This is an old revision of the document!


Bachelor and Master Thesis Topics within the AG Genome Informatics


The following is a (probably incomplete) list of thesis topics offered within the Genome Informatics group. If you are interested in working on one of these (or anything else in Genome Informatics), please contact the responsible group members or see Prof. Jens Stoye.

Medical Bioinformatics Projects in Australia (Master)

Jens Stoye, Lutz Krause (University of Queensland Diamantina Institute, Brisbane, Australia)

In collaboration with the Computational Clinical Genomics Group at the University of Queensland Diamantina Institute, Brisbane, Australia, we develop and apply bioinformatics and data-mining methods in the context of biomedical research. Student projects are available in the context of biomarker discovery for cancer, genome-wide epigenetic association studies, analysis of next-generation sequencing data, mining and visualizing the human microbiota, evolutionary genomics of human parasites, calling structural variants from next-generation sequencing data and genome-wide association studies (GWAS).

Alignment-free Phylogenomics with Copy Number Variations (Bachelor)

Andreas Rempel, Roland Wittler (Please also refer to the project page: SANS serif)

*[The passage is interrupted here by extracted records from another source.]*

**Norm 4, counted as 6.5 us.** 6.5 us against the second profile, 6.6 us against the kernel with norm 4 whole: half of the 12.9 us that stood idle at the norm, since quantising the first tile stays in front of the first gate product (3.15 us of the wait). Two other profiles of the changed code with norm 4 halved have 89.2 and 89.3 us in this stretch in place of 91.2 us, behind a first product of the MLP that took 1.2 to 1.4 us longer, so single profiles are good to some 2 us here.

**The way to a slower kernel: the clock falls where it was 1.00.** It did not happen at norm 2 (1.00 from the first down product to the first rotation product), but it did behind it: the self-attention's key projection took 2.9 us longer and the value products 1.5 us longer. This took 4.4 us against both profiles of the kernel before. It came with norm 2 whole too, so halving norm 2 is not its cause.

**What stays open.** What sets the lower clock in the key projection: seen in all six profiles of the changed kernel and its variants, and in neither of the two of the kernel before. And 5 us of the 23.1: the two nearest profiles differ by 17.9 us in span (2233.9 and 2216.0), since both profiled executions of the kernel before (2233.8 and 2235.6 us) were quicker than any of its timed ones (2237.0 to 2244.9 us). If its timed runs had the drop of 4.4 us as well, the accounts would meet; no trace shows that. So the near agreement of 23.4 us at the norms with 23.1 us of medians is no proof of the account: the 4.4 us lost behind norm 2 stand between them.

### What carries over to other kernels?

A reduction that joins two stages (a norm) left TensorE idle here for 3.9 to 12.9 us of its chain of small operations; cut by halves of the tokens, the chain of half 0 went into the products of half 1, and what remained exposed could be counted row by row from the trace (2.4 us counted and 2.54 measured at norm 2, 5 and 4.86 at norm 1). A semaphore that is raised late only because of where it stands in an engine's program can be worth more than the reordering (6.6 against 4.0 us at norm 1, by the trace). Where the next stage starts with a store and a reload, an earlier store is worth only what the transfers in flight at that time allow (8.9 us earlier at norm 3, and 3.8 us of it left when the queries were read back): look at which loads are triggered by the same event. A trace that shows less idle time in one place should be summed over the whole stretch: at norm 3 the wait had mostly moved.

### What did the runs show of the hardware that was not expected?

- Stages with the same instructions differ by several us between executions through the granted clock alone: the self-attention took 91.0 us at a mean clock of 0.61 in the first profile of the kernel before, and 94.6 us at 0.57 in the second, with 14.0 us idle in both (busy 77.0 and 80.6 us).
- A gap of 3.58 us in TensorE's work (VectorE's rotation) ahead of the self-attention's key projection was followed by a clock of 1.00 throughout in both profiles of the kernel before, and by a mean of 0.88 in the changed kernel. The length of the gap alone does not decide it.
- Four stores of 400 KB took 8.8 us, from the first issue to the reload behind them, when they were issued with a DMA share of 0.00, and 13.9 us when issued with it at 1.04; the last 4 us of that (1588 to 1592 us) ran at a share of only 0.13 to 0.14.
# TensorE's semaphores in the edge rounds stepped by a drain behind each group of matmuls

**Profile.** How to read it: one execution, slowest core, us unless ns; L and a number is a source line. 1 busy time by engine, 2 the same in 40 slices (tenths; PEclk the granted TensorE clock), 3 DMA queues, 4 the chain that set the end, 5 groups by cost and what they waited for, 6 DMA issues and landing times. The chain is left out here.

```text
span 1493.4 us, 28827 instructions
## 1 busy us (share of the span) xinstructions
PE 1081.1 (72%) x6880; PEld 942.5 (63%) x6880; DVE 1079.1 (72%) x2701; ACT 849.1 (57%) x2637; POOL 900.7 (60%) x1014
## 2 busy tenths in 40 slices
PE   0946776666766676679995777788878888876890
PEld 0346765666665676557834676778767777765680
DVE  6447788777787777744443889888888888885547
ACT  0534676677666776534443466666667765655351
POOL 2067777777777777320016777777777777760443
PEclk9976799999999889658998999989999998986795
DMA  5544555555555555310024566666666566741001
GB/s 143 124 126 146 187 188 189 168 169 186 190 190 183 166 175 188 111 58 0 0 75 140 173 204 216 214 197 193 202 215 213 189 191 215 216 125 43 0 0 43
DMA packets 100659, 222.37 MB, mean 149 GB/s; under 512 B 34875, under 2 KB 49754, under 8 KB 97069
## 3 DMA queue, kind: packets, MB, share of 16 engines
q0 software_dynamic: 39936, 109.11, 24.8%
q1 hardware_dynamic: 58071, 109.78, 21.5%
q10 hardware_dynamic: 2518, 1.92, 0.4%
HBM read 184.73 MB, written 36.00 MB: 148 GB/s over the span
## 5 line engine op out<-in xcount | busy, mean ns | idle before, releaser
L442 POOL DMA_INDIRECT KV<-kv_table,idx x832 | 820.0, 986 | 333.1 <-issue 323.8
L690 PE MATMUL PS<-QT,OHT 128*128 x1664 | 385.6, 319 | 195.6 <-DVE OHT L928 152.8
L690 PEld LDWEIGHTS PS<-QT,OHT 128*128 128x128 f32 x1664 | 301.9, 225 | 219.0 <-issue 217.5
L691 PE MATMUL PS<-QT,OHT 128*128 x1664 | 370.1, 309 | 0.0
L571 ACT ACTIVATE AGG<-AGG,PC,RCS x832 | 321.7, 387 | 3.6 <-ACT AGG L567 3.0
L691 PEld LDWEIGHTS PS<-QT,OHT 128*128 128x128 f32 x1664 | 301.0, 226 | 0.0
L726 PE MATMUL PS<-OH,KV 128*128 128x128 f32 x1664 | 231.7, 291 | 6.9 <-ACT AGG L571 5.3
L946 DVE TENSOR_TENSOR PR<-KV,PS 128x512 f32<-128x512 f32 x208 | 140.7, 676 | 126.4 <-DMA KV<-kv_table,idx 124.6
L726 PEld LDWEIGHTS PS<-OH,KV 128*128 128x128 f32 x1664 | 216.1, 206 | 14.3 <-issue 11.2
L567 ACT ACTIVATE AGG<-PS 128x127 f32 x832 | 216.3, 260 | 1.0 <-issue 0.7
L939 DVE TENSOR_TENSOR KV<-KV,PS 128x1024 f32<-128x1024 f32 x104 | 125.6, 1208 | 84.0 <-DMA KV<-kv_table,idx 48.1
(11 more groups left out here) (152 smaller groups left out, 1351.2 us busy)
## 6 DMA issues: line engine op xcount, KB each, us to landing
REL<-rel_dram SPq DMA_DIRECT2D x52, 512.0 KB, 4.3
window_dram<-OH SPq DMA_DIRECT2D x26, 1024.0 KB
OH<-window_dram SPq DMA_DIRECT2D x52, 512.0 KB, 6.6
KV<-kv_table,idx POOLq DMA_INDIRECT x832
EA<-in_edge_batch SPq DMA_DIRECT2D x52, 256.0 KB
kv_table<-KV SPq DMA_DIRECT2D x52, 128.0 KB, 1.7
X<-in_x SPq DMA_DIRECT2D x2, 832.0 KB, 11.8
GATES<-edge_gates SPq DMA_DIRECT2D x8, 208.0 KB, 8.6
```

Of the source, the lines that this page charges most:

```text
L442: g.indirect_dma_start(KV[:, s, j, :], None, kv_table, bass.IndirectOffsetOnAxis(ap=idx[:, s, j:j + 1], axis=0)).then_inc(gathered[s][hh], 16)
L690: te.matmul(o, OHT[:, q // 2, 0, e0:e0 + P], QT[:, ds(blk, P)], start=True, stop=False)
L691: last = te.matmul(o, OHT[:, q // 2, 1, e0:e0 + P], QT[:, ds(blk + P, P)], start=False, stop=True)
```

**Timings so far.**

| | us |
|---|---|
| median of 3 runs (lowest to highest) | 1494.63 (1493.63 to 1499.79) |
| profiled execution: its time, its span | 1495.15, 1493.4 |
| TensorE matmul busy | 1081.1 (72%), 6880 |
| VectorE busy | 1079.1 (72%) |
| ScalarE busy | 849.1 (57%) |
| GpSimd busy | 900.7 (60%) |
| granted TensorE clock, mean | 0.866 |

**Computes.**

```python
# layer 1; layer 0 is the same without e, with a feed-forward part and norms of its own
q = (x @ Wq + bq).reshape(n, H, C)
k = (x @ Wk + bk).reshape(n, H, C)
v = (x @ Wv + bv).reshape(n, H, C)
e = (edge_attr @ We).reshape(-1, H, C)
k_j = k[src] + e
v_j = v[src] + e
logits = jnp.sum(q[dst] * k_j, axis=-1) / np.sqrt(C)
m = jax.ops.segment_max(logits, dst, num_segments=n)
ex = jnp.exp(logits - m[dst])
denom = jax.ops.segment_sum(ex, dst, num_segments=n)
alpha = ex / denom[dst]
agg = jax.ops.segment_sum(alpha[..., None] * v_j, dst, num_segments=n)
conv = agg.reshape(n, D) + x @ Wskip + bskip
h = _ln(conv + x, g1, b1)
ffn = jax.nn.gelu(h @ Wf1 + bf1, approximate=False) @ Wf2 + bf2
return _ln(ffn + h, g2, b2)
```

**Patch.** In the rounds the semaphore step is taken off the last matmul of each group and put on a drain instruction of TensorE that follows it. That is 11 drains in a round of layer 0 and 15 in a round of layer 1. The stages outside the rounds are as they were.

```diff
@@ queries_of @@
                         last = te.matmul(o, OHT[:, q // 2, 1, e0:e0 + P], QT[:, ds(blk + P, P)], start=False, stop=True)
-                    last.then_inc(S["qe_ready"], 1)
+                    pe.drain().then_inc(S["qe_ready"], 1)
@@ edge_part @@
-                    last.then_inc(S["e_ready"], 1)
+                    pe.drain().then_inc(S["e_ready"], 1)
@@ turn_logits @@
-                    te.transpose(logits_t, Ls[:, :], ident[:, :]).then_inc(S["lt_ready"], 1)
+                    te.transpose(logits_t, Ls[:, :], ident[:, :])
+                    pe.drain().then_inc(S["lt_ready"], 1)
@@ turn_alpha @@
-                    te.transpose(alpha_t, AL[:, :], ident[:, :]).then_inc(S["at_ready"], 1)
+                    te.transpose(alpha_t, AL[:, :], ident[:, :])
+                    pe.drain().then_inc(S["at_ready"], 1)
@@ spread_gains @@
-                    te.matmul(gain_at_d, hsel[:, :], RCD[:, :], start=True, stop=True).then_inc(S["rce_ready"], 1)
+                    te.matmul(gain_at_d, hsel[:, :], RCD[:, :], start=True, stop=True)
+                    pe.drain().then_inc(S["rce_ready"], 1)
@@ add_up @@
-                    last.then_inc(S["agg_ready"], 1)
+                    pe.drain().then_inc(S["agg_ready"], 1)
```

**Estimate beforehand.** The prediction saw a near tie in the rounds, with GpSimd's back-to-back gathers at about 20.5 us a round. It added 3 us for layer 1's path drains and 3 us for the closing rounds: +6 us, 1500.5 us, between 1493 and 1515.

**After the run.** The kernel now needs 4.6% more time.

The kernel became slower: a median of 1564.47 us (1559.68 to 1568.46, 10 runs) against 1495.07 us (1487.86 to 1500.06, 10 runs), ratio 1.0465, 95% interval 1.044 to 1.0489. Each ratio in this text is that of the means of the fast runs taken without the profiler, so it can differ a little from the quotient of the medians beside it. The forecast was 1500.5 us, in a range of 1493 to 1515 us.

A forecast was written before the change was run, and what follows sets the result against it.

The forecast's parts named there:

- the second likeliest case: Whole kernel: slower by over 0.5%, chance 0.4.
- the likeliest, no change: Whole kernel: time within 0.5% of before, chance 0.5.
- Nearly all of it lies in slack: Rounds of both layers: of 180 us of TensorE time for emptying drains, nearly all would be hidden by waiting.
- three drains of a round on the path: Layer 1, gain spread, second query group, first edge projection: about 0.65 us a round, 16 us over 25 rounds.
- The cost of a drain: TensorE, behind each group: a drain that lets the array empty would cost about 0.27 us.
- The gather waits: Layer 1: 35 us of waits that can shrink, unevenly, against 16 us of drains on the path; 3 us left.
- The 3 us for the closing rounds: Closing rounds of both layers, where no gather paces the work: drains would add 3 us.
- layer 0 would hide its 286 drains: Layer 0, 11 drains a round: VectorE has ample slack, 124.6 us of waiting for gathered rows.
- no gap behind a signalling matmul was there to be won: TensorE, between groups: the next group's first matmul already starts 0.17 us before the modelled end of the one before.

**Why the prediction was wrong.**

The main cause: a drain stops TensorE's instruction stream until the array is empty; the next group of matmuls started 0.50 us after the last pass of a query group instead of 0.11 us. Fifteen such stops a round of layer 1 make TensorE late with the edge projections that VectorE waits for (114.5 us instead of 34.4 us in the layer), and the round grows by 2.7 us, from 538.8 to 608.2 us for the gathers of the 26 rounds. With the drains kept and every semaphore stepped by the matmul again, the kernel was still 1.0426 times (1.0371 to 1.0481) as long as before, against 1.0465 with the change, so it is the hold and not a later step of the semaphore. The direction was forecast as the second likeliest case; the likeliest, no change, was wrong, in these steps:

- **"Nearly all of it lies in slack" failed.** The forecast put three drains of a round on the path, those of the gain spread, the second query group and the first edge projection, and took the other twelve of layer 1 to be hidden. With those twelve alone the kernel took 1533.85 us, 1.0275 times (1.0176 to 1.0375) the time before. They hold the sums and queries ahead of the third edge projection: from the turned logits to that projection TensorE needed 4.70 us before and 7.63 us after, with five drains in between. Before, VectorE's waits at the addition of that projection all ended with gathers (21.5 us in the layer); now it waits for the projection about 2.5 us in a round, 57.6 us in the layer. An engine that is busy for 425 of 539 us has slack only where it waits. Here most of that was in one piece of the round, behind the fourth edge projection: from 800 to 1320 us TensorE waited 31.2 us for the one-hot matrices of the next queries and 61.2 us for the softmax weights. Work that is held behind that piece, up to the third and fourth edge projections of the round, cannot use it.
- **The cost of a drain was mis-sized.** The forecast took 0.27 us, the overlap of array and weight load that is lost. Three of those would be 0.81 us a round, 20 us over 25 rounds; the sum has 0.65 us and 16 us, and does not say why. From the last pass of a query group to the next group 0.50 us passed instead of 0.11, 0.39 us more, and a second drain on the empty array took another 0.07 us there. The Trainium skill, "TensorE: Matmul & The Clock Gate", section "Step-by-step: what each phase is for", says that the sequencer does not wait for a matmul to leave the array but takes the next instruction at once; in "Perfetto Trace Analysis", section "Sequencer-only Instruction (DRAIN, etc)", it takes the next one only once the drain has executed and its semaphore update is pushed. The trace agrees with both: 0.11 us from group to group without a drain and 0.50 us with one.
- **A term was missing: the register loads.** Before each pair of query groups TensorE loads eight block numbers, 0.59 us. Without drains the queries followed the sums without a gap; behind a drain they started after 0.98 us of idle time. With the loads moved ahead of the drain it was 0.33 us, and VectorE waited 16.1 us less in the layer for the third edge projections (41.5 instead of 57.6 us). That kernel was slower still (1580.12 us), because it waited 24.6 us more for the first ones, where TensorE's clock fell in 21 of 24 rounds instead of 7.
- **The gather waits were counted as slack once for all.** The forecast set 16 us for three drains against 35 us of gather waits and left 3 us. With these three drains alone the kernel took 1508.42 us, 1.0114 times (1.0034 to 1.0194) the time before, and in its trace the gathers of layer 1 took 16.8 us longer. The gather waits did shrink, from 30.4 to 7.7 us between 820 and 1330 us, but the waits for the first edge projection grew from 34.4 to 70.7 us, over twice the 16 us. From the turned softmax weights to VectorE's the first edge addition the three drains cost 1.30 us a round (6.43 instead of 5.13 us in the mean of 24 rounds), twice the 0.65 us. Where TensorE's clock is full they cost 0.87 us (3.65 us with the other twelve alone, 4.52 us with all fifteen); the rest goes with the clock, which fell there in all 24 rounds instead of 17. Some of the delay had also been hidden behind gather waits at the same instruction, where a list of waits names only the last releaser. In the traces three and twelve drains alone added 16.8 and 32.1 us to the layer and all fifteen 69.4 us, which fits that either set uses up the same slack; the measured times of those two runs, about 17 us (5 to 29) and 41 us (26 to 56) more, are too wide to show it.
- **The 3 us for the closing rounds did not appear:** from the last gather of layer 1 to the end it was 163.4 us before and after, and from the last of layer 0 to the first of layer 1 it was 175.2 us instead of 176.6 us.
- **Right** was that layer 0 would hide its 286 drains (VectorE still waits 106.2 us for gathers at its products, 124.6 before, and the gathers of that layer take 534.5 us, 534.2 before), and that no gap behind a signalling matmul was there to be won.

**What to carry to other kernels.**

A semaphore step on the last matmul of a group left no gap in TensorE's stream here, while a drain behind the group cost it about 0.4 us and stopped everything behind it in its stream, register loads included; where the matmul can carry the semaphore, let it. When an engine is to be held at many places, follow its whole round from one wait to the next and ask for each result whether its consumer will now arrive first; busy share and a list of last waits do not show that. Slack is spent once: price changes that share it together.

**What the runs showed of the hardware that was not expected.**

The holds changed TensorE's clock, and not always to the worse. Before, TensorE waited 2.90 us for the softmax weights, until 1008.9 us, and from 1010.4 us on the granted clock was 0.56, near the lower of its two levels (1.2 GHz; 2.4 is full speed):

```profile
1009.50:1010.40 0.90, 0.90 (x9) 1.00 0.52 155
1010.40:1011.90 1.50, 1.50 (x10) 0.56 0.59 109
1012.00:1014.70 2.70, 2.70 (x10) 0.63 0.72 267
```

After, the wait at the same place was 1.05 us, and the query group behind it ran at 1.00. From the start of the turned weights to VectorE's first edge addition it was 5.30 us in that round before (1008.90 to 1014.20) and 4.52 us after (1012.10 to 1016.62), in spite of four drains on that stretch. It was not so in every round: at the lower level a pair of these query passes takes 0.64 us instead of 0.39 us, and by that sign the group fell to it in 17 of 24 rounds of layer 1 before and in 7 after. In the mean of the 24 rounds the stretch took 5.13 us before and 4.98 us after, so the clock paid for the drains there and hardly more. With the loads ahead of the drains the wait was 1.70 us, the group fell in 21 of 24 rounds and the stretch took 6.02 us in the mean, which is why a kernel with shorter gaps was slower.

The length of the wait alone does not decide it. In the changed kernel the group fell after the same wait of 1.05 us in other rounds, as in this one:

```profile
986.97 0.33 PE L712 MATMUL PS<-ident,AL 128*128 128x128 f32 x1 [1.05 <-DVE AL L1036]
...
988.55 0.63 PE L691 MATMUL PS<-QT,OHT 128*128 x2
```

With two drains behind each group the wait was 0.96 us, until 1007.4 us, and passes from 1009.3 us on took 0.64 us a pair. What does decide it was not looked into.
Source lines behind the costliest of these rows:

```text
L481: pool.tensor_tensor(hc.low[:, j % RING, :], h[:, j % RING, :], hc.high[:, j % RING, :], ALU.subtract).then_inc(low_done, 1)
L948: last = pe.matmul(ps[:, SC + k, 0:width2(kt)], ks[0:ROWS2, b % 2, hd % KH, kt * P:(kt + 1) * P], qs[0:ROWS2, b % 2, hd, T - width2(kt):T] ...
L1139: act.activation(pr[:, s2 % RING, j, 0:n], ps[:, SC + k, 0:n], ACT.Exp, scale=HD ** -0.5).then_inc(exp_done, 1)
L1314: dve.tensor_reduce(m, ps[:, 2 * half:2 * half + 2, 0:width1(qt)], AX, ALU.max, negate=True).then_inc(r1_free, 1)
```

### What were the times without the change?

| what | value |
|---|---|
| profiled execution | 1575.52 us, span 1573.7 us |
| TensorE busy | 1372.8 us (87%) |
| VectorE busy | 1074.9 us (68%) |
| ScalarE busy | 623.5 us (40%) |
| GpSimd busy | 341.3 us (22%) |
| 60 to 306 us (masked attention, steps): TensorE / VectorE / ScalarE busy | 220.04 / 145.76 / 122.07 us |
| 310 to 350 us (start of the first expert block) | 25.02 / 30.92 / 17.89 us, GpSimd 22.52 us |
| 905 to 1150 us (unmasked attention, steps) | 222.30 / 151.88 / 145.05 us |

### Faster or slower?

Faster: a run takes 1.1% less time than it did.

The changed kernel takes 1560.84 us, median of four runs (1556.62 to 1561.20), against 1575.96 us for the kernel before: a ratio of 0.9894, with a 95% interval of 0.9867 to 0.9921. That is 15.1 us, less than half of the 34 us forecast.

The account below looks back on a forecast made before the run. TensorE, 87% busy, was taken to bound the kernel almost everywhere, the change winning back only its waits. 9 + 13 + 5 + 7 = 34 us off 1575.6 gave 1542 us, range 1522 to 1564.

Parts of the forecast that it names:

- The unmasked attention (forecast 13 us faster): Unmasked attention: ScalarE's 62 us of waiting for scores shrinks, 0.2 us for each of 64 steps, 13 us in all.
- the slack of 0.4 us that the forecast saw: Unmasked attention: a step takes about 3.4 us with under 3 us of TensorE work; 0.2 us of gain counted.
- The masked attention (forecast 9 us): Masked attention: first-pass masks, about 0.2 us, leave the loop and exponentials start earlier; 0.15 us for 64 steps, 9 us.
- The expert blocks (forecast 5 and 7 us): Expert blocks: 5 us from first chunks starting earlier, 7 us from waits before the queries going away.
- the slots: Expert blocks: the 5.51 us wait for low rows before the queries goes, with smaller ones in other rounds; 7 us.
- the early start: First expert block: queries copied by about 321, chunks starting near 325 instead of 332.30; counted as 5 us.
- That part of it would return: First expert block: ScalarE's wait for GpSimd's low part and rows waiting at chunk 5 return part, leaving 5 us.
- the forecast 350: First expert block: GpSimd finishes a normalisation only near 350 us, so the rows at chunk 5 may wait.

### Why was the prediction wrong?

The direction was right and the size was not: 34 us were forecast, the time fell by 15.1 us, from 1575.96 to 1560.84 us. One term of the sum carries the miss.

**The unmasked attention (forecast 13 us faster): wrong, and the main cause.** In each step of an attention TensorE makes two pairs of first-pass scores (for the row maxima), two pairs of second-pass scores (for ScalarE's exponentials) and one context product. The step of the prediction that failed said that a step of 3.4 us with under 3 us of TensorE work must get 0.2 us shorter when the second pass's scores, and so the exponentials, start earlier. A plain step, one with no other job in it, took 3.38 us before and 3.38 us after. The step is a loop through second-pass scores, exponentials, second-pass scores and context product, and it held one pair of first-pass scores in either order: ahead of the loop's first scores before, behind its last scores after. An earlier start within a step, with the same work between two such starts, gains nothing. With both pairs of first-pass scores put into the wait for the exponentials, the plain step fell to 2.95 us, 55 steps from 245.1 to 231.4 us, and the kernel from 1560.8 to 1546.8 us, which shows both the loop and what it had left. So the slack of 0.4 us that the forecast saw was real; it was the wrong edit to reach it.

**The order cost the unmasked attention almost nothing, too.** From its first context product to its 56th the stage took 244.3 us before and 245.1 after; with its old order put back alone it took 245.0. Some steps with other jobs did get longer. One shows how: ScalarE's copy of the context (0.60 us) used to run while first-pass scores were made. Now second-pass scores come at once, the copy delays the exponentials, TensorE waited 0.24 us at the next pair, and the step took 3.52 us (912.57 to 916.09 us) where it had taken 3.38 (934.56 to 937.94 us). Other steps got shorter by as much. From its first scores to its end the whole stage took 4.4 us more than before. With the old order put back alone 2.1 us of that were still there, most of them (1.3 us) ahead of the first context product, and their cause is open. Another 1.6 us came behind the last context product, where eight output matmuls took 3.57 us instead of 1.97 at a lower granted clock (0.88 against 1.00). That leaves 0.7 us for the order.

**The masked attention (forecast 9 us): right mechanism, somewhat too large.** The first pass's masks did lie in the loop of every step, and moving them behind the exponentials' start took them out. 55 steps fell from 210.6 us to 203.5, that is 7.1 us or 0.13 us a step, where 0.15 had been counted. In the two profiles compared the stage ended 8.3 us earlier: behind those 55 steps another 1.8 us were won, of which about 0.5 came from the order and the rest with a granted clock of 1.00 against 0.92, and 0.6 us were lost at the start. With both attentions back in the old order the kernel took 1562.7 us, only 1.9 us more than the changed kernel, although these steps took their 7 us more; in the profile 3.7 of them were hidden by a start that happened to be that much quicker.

SANS serif is a software that allows the reconstruction of a phylogenetic network from a set of input genomes. For this purpose, the current implementation explores the presence/absence of k-mers in the DNA sequences. However, this method is not capable of detecting copy number variations, which would require counting and comparing the number of occurrences of each k-mer in each input sequence. The aim of this project is an efficient implementation of this extended method, but also an evaluation as to whether it improves the quality of the resulting phylogenetic network.
Good knowledge of C++ is highly recommended.

Alignment-free Phylogenomics using Amino Acid Sequences (Bachelor)

Andreas Rempel, Roland Wittler (Please also refer to the project page: SANS serif)

SANS serif is a software that allows the reconstruction of a phylogenetic network from a set of input genomes. For this purpose, the current implementation explores the presence/absence of k-mers in the DNA sequences. However, for annotated genomes or to explore the evolutionary relationship of individual genes, it might be beneficial to perform the study at the level of the amino acid sequences. The aim of this project is an efficient implementation of this extended method, but also an evaluation as to whether it improves the quality of the resulting phylogenetic network.
Good knowledge of C++ is highly recommended.